Focusing on the situation in Canada, our current federal emissions reduction plan calls for more than tripling Canada’s current CCS capacity by 2030. Adding the capture facilities, pipelines and underground storage systems needed for keeping at least another 15 million tonnes of CO2 per year from entering the atmosphere by the end of the decade is a massive undertaking that will require enormous political will, public confidence, and collaboration between industry, government, academia, Indigenous communities, and other partners.

The major players in Canada’s heavy-emitting industries – which provide major contributions to national GDP and government revenues, employ millions of people, and include firms that are at the core of most Canadians’ pension plans and investment portfolios – are committed to achieving net zero by 2050, and they are set to invest billions on CCS in Canada. Capital Power announced last December a limited notice to proceed for its Genesee CCS project. Heidelberg Materials continues to advance the world’s first CCS project on a cement plant in Edmonton. And the oil sands industry is already spending tens of millions of dollars on the environmental assessments, early-stage engineering work and stakeholder engagement that is necessary to receive permits for construction.

All heavy emitters are awaiting key details to be released in the March 28 budget for how the Government of Canada will create a competitive regulatory environment with co-financing models allowing for multi-decade investments that will be tenable through the volatile cash flows that can define industry, especially the oil and gas sector.

Canada’s federal government has already lined up significant support for CCS projects through a proposed investment tax credit, new capital cost allowance classes for CCS projects, a federal price on carbon emissions, and several federal and provincial carbon credit systems that will allow companies to monetize the emissions they permanently send underground. When taken together, these incentives provide a promising basis for CCS investment in Canada.

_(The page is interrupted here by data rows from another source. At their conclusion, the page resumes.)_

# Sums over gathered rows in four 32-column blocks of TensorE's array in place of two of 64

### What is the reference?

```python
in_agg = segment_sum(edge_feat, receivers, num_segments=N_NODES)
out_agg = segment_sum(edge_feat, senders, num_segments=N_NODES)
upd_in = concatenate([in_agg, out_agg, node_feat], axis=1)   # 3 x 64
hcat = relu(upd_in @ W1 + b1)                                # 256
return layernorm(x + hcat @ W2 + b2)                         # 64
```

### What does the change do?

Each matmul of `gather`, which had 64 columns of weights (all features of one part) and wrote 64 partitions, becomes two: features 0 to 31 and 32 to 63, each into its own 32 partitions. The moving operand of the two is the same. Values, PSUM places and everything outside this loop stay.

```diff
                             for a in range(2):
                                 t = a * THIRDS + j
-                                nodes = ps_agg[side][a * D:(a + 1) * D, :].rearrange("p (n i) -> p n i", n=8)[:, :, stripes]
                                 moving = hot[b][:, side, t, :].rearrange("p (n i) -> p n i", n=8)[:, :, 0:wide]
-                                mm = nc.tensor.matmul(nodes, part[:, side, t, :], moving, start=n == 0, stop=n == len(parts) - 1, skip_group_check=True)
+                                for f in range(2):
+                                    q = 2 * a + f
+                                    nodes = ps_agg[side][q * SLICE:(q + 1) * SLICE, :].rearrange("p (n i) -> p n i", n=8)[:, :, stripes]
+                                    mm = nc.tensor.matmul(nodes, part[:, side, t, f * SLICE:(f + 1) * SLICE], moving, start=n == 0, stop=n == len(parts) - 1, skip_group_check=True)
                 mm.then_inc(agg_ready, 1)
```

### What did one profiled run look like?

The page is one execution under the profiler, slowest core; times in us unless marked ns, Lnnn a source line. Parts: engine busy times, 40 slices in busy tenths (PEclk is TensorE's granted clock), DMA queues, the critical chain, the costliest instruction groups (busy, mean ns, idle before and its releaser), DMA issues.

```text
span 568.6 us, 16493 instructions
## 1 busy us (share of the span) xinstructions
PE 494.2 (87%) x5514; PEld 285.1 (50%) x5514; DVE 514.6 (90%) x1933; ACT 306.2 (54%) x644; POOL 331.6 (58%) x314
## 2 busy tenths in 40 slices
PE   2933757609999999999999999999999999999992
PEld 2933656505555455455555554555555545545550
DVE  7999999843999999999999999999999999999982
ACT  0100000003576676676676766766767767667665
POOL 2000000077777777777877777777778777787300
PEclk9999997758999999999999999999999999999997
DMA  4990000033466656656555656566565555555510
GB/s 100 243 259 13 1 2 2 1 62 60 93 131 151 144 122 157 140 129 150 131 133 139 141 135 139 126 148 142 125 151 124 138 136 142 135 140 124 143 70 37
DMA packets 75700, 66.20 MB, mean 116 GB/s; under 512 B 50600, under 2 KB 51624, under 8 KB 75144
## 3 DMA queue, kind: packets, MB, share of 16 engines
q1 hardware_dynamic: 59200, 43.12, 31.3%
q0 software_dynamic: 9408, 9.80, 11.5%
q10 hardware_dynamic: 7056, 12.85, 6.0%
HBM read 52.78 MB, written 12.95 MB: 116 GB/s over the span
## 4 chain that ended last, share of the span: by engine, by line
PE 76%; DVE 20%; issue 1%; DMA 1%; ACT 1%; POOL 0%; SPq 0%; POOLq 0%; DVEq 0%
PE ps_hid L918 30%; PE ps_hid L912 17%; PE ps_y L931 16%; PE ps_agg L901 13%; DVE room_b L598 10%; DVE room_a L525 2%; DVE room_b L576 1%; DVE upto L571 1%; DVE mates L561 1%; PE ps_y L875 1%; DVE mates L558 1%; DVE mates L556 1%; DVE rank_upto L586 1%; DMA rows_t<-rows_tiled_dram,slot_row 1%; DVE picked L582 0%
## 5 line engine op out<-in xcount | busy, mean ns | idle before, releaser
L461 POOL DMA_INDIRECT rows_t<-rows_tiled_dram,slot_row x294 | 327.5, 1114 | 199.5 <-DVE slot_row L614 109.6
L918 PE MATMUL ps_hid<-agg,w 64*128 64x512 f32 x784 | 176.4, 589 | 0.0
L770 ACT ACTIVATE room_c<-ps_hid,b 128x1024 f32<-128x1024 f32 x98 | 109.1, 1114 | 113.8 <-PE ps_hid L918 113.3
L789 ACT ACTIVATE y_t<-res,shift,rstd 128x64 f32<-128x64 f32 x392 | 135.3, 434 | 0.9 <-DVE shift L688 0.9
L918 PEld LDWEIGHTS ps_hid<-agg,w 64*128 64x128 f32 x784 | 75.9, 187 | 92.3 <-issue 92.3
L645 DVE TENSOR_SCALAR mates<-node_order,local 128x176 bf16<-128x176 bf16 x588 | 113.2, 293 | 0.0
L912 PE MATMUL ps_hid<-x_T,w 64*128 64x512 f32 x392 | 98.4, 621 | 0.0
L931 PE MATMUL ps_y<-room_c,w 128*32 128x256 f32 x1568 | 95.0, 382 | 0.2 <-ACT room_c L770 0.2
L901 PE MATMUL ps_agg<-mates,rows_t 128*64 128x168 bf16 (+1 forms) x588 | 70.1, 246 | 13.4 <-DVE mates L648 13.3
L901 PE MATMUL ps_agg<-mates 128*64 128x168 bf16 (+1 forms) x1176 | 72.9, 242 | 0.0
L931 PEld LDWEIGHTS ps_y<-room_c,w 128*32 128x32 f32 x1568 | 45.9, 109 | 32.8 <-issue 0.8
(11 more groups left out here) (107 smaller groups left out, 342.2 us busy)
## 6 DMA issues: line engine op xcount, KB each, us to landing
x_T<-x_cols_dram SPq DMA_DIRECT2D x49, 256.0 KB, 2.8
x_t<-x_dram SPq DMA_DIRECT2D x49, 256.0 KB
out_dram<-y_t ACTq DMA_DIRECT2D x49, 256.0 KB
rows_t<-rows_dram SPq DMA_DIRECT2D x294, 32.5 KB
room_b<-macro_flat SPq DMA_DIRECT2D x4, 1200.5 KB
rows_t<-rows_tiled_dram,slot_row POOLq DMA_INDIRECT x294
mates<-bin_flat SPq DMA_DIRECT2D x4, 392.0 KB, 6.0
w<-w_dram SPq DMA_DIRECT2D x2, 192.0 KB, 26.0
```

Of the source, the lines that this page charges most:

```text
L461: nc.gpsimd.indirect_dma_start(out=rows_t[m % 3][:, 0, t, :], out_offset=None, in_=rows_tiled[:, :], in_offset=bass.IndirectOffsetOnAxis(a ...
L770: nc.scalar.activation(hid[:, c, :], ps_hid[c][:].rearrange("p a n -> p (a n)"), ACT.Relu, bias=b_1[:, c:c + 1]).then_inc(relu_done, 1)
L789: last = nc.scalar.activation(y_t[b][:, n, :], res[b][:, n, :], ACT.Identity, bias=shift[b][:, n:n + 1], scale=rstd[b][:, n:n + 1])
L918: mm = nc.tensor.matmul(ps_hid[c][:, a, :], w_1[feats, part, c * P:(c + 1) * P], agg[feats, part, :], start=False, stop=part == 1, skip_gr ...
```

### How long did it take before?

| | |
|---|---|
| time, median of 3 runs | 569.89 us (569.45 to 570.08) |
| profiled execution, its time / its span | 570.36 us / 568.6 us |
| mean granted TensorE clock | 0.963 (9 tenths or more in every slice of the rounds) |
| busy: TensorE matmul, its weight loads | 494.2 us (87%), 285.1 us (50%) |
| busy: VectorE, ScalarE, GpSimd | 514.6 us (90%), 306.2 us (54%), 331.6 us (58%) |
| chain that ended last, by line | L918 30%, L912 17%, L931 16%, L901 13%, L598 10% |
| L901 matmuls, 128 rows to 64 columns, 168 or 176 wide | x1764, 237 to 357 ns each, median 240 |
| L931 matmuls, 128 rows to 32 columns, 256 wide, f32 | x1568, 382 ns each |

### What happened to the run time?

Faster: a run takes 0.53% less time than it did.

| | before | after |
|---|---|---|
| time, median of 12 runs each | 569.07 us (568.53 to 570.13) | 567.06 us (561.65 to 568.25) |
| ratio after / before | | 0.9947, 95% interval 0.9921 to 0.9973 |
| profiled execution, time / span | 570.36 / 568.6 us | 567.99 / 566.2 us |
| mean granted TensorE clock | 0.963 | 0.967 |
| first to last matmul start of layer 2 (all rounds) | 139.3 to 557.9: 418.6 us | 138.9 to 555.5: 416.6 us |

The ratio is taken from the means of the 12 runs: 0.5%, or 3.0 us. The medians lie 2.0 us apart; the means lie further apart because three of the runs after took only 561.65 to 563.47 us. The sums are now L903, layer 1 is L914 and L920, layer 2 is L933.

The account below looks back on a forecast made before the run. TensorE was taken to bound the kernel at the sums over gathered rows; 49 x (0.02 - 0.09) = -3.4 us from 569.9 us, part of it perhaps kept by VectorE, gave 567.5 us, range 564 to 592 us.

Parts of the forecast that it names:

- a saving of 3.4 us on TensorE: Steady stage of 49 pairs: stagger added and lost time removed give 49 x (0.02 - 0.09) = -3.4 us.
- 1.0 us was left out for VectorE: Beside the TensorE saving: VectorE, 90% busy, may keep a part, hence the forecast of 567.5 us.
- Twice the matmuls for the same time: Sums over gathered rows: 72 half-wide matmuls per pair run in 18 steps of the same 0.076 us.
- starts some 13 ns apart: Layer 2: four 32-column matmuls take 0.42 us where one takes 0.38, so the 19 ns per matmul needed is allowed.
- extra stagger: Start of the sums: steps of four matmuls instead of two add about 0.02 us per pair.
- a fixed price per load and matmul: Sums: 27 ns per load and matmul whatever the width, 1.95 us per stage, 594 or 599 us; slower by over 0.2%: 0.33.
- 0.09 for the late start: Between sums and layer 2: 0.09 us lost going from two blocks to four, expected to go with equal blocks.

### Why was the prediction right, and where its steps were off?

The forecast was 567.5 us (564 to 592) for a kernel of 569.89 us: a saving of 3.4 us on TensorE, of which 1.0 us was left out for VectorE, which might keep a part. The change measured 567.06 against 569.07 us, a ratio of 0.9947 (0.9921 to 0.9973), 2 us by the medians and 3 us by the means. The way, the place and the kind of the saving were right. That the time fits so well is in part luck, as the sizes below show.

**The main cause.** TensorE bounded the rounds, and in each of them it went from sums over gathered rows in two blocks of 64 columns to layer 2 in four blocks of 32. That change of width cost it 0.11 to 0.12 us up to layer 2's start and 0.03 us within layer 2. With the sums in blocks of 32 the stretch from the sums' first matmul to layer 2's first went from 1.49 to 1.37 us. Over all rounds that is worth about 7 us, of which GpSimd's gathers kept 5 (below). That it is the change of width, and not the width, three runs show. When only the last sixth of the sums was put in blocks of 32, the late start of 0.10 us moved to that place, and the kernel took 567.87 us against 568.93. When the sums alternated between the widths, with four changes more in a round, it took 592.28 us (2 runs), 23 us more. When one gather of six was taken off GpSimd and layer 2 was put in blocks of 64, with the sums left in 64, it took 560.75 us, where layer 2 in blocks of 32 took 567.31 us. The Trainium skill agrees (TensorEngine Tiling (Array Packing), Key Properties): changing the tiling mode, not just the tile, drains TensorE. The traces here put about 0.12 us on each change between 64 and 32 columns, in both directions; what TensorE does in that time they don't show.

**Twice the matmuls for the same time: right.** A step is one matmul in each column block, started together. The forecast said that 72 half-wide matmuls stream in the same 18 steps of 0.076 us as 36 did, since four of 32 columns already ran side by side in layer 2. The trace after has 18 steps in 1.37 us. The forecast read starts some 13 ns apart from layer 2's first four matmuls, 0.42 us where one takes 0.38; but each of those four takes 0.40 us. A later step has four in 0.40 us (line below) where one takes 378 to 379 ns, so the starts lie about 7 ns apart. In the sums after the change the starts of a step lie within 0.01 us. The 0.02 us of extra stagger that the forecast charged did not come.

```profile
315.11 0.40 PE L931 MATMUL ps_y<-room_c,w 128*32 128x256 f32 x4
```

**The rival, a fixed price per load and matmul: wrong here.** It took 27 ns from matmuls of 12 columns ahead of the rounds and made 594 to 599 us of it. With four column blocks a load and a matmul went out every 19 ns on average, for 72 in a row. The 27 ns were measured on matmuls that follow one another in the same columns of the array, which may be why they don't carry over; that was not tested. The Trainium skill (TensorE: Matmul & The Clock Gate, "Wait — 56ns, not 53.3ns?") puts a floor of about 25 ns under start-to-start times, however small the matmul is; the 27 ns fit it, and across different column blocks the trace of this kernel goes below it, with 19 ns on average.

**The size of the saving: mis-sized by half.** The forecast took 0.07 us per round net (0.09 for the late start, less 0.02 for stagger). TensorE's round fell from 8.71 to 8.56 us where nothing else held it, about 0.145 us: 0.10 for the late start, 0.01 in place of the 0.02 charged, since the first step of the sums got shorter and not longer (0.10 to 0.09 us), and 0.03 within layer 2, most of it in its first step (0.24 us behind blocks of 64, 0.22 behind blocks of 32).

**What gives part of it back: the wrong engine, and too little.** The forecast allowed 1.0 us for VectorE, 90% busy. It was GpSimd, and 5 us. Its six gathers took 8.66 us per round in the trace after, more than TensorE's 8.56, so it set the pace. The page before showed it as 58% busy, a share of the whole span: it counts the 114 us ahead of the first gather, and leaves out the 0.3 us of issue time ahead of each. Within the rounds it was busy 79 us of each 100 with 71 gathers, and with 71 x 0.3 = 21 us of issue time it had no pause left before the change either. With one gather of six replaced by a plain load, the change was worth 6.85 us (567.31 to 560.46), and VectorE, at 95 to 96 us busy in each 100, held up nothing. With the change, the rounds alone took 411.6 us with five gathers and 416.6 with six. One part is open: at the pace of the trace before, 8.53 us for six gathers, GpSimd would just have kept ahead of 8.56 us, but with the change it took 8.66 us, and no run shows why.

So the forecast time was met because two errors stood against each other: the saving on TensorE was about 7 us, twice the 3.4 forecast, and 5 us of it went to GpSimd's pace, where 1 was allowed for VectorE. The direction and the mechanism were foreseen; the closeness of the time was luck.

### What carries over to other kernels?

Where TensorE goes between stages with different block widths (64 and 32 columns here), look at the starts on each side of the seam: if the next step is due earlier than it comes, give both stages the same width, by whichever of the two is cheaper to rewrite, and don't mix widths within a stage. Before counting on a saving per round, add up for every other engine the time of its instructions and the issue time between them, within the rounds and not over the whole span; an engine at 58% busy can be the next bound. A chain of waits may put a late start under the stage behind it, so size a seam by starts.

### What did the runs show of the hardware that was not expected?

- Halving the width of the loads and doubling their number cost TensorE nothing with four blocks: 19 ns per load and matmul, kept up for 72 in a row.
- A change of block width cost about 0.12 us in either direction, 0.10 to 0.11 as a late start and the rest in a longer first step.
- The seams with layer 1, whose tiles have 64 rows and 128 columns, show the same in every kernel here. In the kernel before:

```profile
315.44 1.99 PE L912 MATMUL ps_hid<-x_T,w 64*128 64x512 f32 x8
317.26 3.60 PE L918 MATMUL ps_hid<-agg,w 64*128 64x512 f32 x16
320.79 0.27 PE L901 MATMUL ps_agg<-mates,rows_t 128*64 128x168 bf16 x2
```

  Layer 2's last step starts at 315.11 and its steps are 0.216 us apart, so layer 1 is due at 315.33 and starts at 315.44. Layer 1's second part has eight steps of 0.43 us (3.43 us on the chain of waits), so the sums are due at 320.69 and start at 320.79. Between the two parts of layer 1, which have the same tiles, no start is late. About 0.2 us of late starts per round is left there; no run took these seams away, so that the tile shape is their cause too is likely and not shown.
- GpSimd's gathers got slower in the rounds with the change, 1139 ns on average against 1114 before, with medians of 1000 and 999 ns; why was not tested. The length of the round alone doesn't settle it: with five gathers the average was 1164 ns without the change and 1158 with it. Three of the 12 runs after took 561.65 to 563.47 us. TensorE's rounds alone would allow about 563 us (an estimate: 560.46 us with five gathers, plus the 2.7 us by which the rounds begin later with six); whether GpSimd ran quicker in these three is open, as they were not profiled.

The focus now needs to be on ensuring these programs move from proposals to reality, and for the government to provide long-term certainty on its carbon pricing regime so that industry can be confident its economic models won’t collapse due to the shifting winds of climate politics in the decades to come.

In the meantime, the risk that capital available for CCS development will move south of the border continues to grow. The U.S. Inflation Reduction Act contained straightforward incentives for CCS, including a production tax credit that provides $85 for every tonne of CO2 captured – a juicy carrot analysts believe will cover two-thirds of a project’s lifetime capital and operating costs.

As the world’s good intentions for addressing climate change become concrete plans with dollar figures attached, some argue that funding for the energy transition be directed towards renewable power and other emissions reduction technologies, but not CCS. This is an unrealistic approach considering the magnitude of the challenge ahead.

To be clear, global decarbonization requires using all the tools we have at our disposal. CCS is the only proven solution we have today that can dramatically cut CO2 emissions from heavy industries that are the pillars of our economy.  It is worth pointing out that investment in this emission reduction pathway has been virtually non-existent compared to the trillions of dollars that have been spent on wind turbines, solar panels, electric vehicles and energy efficiency programs so far this century – during which time greenhouse gas emissions have continued to climb and the share of fossil fuels in the world’s energy mix has only budged marginally from 87 per cent in 2000 to 84 per cent by 2020.  

It’s time to bring CCS to life, and Canada is uniquely suited to capture enormous value from the CCS boom on the horizon. With the right geology for safely storing CO2 deep underground, the technical experience from building and operating many of the world’s first CCS facilities, and the desire to fight climate change in a just and sustainable manner, Canada is poised to continue its global leadership in the CCS space.

Let’s make sure we don’t miss out on this once-in-a-generation opportunity. Our children are counting on us.